You know why, of course. If you are driven by a right-wing absolutist ideology in
which you commit to the idea that all life is sacred from the moment of
conception, this is the outcome.
Akin isn’t mad. He’s
following an ideology the Roman Catholic hierarchy and most evangelical
born-agains among us push day and night to its only logical conclusion. He is mainstream America – what
mainstream America has become, that is.
This man Akin is a rotten son of a bitch, in my opinion, for
inflicting this ideology on women (and through women to the men who care for
them as well, remember), an ideology that encapsulates – if not the abstract we
know as evil – a patriarchal mind control notion straight out of the Middle
Ages that leads to misery and needless untold suffering.
The man has a master’s degree in religion. A Master of Divinity degree from
Covenant Theological Seminary in St. Louis. He has an A-rating from the National Rifle
Association. He opposes stem
cell research. Last Thursday at
the Missouri State Fair in Sedalia, he said he didn’t think the federal
government should fund school lunches. He’s against the morning after
pill.
Why am I not surprised he’s a master of religion?
Because we live in society we have
to contend with each other’s ideologies and make room for them the best we
can. I walked into a room
once where a Roman Catholic archbishop was being fussed over. I remember well wondering if I had the
capacity to walk up and slap his face.
I decided I did, and it gave me the chills. I also decided I wouldn’t (I actually thought it through),
not because he wasn’t in the same category as a drug-pusher for his stance on
birth control, abortion and homosexuality – he was – but because I am committed
to the notion that we have to change hearts and minds, not blow people
away. Not even slap them. Not even spit on their shoes.
But it’s hard.
It’s really hard to listen to racists and homophobes and anti-semites
and men who put women down. And it
was really hard getting through the movie, The Help, recently, and watching how Americans in Mississippi
came home from fighting Hitler in Germany to abuse their black servants in a
manner that would make a Nazi proud.
You really want to slap people, and not be constrained by social
convention, sometimes.
We live in a time and a place where we are not challenged
morally by such things as concentration camps. We don’t have to compromise with evil to survive, don’t have
to be enablers of genocide, or slavery.
Not us. Not here.
But we do have to listen to men like Todd Akin and think of
all the women who have been raped and not go all ballistic. One out of six women in America. Think of the statistics, the fact that
women who are raped are three times more likely than other women to suffer from
depression. Six times more likely
to suffer from post-traumatic stress disorder. Thirteen times more likely to abuse alcohol.

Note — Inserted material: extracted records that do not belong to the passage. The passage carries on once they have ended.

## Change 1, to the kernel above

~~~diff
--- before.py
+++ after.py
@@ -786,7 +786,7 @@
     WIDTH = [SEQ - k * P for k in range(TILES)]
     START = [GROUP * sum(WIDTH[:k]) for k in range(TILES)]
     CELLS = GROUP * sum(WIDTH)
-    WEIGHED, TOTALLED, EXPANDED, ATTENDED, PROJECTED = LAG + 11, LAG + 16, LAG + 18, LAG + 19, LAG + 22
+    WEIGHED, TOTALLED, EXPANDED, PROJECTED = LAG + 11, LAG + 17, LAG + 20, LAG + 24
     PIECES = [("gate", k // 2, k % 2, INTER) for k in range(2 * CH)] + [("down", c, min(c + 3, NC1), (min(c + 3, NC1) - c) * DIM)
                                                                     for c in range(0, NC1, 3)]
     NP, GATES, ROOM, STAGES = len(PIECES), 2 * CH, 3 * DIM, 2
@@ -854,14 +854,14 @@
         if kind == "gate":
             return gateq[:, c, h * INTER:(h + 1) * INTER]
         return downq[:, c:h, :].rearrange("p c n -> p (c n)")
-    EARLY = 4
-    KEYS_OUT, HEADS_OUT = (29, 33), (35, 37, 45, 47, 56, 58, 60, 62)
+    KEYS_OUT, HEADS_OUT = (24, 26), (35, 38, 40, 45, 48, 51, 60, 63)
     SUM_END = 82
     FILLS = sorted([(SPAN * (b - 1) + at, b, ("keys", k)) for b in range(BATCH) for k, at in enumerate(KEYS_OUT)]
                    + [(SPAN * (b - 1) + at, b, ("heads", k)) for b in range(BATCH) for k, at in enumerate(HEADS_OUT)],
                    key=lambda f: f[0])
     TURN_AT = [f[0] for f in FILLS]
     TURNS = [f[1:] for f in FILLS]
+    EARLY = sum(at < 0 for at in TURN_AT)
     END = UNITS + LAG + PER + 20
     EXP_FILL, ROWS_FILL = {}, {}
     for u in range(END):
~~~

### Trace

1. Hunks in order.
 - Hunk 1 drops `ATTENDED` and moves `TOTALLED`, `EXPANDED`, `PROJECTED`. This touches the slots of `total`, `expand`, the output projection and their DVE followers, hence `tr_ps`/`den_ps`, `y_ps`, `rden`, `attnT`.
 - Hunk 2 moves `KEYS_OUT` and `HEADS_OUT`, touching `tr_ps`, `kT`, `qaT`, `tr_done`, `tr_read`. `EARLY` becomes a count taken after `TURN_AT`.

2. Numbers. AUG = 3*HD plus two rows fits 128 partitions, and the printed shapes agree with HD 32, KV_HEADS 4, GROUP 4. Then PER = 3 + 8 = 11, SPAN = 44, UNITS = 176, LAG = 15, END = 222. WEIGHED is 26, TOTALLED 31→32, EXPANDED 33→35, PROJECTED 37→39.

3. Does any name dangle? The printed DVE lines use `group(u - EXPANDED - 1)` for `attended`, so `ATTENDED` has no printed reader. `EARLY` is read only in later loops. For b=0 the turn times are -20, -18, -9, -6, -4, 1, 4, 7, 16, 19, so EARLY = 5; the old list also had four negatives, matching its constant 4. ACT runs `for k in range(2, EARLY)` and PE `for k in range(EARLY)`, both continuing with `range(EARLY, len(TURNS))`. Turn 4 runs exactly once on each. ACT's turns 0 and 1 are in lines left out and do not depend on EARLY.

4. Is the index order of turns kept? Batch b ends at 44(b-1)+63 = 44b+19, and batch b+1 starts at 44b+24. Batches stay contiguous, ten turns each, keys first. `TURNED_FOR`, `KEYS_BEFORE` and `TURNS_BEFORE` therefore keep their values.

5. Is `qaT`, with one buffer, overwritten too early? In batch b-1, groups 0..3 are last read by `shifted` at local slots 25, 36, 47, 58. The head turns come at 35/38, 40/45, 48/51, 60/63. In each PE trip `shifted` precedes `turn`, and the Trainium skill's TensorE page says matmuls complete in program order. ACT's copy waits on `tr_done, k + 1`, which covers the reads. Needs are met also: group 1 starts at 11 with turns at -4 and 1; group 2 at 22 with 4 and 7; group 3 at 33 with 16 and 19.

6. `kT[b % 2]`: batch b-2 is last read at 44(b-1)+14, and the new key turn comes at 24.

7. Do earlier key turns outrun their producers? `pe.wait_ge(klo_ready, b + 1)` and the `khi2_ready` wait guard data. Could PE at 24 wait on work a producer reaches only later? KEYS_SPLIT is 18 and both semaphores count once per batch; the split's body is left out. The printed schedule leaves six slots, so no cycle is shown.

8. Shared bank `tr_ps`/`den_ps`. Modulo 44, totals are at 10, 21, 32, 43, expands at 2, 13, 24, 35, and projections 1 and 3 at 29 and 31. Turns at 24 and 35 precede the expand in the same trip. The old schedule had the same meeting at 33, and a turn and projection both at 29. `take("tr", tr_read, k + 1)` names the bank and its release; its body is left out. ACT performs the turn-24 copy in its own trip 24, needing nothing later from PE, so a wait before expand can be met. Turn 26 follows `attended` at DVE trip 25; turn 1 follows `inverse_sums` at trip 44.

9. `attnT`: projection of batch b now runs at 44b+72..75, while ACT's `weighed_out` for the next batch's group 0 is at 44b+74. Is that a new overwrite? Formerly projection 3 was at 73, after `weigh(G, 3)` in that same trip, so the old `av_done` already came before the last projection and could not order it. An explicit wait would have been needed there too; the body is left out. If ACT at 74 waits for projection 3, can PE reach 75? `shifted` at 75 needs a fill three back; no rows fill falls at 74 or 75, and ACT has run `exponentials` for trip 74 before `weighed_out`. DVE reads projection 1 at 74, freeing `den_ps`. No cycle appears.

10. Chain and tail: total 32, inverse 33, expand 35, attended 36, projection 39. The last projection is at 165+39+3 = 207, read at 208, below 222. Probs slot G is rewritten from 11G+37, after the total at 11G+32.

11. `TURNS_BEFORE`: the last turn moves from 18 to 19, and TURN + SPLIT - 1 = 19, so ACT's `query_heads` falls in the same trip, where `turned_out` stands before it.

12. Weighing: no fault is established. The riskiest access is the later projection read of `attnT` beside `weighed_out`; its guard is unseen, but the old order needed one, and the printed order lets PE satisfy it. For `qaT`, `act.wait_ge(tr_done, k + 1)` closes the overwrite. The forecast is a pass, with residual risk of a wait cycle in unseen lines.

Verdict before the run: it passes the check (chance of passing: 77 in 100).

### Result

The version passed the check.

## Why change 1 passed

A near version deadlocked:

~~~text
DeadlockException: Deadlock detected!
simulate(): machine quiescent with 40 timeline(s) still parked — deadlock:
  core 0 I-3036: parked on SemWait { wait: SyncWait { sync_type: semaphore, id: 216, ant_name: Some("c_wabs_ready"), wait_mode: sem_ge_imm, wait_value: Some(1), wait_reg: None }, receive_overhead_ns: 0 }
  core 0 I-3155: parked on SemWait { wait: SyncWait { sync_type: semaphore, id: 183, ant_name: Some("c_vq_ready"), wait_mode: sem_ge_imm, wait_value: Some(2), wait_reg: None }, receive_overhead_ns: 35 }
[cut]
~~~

Twenty-six
times more likely to abuse drugs.
Four times more likely to contemplate suicide.
And we have to smile, and say, “I differ with you,
Congressman. May I freshen your
drink?”
We have to smile and not spit at those who hold that their
hands are clean when bullies beat you up because you’re gay because they were
urging them to “love the sinner,” and are “as shocked as you are” that some
people can’t distinguish between the sinner and the sin.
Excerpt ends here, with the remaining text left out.